The field usage metrics for the author relation here tell you exactly how many clients and operations requested it, along with a histogram for usage. You get to see exactly which operations accessed it, how many times they did so, which subgraphs were involved in resolving requests for this field, and finally, the first and last time the relation was accessed.
Where to go next with Cosmo observability
Field metrics sit next to tracing, analytics, and cost signals. If you are sizing infrastructure or tuning spend, these posts extend the same thread:
- Open source analytics, tracing, and monitoring for federated GraphQL — what “full stack” observability looks like on a federated graph.
- Scaling GraphQL schema usage to billions of requests — turning usage data into capacity decisions.
- How to analyze GraphQL schema usage — drilling from aggregate traffic into schema hotspots.
- Cost control for your supergraph — tying field demand to budget and quotas.
Federation gives you a distributed architecture. Field-level metrics give you the visibility to run it well. Without per-field data on request counts, latency, error rates, and client usage, you're operating a federated graph on intuition instead of evidence.

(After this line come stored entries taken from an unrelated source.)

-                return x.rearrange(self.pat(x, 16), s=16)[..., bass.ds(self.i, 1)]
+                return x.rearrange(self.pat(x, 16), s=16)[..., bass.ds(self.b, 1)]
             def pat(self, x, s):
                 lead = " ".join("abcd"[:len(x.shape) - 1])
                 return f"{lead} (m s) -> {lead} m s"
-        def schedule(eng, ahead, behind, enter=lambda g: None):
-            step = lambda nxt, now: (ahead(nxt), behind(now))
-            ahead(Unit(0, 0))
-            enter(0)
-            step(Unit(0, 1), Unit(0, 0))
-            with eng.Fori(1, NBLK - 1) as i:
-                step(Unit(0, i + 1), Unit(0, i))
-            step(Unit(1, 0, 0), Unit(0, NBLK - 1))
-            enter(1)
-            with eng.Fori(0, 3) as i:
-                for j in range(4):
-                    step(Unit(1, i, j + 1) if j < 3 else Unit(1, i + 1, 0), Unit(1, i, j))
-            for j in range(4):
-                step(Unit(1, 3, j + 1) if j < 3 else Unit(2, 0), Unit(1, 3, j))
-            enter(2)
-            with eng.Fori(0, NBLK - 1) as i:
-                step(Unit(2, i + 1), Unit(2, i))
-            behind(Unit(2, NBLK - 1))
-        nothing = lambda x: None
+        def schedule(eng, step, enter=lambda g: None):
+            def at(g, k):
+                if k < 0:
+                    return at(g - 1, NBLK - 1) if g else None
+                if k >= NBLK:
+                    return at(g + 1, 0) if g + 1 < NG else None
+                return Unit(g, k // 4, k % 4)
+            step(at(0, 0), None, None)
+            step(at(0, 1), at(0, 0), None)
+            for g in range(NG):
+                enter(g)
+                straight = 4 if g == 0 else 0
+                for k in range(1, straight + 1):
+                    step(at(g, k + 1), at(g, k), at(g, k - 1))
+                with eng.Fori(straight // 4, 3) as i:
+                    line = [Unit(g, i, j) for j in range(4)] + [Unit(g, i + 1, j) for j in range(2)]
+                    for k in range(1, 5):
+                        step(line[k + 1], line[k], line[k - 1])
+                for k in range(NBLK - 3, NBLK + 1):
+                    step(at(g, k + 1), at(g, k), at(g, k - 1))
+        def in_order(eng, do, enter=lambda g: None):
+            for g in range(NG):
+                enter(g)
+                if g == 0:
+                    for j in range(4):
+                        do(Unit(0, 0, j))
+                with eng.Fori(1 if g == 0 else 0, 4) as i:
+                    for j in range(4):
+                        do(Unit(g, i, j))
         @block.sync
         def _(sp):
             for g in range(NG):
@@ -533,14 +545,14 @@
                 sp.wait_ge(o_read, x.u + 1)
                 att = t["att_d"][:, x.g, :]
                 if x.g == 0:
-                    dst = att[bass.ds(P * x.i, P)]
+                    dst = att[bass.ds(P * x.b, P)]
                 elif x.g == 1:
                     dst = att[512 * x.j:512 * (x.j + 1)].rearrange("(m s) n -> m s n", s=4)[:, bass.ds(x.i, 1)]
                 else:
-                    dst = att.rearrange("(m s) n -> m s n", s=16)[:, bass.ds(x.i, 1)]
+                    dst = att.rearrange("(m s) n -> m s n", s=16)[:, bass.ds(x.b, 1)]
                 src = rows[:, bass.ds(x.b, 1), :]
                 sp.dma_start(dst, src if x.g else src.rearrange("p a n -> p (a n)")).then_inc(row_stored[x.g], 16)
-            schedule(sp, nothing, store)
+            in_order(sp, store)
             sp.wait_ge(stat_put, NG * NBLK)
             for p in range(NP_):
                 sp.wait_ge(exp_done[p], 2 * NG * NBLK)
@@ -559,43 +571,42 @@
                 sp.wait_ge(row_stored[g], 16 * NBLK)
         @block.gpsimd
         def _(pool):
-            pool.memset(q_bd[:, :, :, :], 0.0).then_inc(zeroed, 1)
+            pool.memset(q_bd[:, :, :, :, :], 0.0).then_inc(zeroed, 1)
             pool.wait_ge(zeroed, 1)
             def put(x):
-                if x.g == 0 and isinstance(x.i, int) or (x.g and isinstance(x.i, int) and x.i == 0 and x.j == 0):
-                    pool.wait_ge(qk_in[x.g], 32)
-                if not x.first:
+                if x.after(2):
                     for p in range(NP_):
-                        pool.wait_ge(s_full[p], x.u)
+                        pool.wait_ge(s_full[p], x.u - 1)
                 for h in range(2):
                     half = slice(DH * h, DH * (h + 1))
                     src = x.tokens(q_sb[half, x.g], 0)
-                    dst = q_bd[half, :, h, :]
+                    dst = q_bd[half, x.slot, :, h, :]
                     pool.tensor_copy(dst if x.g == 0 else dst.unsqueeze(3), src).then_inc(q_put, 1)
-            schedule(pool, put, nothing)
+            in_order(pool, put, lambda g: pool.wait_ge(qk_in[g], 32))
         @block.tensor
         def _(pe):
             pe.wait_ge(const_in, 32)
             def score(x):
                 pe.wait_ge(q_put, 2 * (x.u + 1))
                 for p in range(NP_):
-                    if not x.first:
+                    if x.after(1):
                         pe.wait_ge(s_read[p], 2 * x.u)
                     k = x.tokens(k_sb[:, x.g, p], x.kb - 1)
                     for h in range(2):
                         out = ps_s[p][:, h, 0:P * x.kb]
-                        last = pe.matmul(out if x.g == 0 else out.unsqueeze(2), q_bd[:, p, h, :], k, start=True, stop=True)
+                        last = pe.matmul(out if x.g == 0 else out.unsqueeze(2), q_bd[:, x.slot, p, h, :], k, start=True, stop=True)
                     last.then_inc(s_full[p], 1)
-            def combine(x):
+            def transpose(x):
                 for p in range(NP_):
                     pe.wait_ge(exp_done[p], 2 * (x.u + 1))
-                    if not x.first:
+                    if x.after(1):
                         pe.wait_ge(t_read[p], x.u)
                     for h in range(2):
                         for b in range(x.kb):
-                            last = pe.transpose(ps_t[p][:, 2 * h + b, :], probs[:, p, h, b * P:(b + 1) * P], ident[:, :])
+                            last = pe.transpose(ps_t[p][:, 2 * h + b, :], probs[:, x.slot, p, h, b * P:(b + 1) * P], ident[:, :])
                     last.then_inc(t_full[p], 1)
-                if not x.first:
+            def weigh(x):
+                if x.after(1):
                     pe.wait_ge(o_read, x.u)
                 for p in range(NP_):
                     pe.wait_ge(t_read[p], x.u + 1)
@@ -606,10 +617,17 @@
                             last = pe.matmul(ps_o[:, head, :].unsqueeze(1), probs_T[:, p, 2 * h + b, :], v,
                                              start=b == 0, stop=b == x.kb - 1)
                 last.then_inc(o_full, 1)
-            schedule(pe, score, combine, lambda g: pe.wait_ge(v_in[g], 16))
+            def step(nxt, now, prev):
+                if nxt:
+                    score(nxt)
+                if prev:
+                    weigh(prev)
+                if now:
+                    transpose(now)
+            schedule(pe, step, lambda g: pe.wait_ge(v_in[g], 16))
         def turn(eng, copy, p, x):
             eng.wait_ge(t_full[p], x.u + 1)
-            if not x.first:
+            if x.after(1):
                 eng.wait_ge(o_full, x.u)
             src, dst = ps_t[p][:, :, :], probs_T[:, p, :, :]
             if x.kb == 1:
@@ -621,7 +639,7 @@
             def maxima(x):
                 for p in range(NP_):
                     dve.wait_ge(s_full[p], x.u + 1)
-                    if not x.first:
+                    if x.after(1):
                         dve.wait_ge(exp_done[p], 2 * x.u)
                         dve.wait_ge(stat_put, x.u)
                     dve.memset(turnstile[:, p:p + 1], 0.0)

The argument is straightforward: the more granular your graphql federation metrics, the better your decisions — about deprecation, scaling, debugging, and SLA compliance. That's what makes field-level observability not a nice-to-have, but the foundation of a well-run federated graph.
Frequently Asked Questions (FAQ)
Field-level metrics track per-field request count, latency, error rate, and client usage across a federated graph. Instead of seeing aggregate numbers at the operation level, you get visibility into each individual field — how often it's queried, how fast it resolves, and which clients depend on it. This granularity matters because in a federated architecture, a single query can touch fields owned by multiple subgraphs, and operation-level metrics can't tell you which field or which subgraph is the bottleneck.

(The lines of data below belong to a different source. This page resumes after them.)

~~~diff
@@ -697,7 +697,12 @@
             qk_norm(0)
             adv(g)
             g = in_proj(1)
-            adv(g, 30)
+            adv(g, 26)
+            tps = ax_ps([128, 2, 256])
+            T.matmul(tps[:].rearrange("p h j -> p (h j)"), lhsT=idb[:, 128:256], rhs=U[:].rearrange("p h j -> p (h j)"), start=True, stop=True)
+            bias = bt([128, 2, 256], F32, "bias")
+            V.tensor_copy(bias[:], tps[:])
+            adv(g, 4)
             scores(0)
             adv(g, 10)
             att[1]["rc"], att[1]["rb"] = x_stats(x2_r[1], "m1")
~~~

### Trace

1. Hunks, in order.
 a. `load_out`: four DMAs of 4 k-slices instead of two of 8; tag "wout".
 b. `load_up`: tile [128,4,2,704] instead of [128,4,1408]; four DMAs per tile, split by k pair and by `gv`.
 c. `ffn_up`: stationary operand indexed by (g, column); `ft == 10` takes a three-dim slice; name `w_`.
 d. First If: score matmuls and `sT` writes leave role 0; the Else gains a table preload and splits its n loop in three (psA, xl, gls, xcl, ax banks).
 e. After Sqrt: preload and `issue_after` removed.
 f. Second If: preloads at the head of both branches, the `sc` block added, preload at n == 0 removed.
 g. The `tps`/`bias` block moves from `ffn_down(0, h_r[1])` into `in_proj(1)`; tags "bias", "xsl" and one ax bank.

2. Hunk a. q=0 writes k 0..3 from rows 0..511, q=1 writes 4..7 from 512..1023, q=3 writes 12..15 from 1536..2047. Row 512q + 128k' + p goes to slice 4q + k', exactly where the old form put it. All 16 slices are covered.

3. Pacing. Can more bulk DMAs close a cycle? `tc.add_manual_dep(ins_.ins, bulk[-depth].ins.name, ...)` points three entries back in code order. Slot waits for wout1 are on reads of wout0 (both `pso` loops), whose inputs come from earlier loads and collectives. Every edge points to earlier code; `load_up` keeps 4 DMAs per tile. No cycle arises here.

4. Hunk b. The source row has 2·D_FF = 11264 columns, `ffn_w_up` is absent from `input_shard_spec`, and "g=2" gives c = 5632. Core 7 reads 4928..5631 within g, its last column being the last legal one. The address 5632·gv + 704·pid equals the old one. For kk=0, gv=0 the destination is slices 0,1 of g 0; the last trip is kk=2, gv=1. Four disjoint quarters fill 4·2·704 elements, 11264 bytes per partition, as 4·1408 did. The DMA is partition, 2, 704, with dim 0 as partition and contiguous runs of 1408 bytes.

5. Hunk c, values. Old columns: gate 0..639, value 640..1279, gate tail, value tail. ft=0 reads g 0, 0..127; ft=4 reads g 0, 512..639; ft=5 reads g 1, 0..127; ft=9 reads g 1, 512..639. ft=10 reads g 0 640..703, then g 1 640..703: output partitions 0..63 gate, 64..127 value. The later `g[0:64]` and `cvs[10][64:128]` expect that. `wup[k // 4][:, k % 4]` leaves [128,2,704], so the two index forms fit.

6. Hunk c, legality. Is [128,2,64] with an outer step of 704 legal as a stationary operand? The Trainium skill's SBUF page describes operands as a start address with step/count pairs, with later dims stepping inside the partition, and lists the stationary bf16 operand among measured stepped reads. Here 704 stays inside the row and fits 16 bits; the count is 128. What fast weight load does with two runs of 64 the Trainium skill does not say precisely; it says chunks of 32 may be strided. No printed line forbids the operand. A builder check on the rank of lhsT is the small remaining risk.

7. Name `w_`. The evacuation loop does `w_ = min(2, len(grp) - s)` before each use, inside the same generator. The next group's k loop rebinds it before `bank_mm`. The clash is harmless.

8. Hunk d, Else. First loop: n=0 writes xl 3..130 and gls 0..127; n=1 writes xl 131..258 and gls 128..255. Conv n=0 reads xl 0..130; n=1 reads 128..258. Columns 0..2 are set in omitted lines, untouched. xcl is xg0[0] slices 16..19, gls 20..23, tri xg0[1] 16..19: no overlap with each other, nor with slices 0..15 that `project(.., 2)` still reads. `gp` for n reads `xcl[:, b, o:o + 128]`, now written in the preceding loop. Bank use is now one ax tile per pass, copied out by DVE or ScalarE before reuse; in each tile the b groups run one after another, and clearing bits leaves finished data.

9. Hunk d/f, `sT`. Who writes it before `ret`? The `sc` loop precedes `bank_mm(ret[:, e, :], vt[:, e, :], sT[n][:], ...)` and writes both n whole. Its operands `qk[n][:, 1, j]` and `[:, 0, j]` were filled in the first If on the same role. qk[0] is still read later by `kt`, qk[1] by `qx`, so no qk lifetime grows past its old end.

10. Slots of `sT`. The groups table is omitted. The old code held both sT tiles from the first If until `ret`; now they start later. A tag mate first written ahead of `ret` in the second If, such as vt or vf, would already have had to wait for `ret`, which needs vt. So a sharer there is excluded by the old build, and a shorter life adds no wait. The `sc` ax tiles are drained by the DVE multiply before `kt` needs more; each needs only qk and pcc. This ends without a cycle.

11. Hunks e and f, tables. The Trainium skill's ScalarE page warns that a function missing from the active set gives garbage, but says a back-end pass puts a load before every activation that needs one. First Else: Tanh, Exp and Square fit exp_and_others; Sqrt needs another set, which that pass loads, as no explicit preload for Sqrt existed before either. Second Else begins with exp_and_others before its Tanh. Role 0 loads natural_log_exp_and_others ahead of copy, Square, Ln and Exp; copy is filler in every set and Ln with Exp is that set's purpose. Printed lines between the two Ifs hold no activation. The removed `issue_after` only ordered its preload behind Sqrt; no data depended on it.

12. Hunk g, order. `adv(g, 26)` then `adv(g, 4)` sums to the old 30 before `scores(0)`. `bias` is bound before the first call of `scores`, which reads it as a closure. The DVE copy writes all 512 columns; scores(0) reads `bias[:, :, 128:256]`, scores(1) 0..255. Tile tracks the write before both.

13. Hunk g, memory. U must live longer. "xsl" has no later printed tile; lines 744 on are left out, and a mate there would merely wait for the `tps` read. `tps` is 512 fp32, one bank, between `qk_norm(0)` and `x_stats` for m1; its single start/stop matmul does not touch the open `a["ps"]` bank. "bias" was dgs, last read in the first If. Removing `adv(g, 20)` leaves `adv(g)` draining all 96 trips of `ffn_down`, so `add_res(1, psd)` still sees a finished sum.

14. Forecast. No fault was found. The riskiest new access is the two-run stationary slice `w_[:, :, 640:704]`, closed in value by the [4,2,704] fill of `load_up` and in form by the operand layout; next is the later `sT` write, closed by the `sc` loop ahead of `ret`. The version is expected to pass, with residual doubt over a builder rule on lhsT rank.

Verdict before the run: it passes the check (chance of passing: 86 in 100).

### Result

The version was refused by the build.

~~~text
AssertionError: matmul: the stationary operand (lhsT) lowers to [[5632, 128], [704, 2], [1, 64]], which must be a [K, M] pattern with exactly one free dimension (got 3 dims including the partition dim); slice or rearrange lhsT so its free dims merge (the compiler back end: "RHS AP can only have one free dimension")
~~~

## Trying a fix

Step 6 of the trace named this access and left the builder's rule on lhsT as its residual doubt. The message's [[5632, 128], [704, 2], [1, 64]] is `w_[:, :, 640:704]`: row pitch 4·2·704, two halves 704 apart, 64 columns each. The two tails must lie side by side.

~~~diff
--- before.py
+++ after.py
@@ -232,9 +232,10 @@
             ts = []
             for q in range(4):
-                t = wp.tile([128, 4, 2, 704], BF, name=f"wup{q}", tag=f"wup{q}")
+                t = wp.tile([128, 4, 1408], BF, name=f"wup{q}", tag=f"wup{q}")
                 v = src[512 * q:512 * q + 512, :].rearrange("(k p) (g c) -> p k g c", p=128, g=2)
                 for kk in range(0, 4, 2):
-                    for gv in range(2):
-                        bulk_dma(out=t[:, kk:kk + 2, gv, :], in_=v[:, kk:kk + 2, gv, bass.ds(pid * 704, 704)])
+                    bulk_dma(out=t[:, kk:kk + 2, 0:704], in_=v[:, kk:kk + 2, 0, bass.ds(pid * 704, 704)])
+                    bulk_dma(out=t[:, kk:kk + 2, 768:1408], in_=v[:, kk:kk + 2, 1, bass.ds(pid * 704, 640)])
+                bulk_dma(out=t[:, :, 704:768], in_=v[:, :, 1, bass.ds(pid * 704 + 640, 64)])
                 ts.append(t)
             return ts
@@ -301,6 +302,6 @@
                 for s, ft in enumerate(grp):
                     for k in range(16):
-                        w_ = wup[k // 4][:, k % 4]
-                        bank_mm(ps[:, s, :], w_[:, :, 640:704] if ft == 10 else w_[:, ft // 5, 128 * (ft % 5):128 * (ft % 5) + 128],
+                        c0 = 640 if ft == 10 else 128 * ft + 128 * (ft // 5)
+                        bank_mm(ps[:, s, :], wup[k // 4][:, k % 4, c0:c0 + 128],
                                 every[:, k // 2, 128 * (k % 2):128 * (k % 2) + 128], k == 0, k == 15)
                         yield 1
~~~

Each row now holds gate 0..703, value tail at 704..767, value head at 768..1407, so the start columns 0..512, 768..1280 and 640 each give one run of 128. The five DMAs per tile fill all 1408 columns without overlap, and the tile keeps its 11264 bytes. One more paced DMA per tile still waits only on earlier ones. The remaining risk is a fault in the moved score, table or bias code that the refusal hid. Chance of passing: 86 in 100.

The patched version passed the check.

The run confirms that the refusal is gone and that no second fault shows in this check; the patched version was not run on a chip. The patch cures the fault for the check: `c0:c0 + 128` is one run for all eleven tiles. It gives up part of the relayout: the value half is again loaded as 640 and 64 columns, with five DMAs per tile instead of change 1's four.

Effective graphql federation monitoring combines three layers: field-level metrics for granular visibility into what's happening across your federated graph, distributed tracing for request-level debugging when something goes wrong, and alerting on per-field latency and error thresholds to catch problems early. OpenTelemetry is the standard that ties these together — it lets you export traces and metrics to whatever observability stack you already run, without locking you into a single vendor.
Metrics aggregate: how often a field is queried, its average latency, its error rate over time. Traces show individual request paths: this specific query took 800ms because the `author` field waited on a slow database call in the Users subgraph. You need both. Metrics surface trends and let you spot regressions. Traces let you debug specific incidents and understand exactly where time is spent across subgraphs.
Yes. Open-source federation platforms like Cosmo provide field-level analytics, distributed tracing, and Prometheus metrics export — all under the Apache 2.0 license. Because Cosmo supports native OpenTelemetry export, your observability data flows to whatever backend you choose: Jaeger, Grafana, Datadog, or your own infrastructure. No proprietary dependencies, and you can self-host the entire stack.
Field usage data shows you exactly which fields are actively queried, by which clients, and when they were last accessed. Instead of marking a field as `@deprecated` and hoping for the best, you can check whether any client has queried it in the past month, identify the specific teams that depend on it, and coordinate the migration before you remove it. This evidence base turns deprecation from a guessing game into a defined workflow.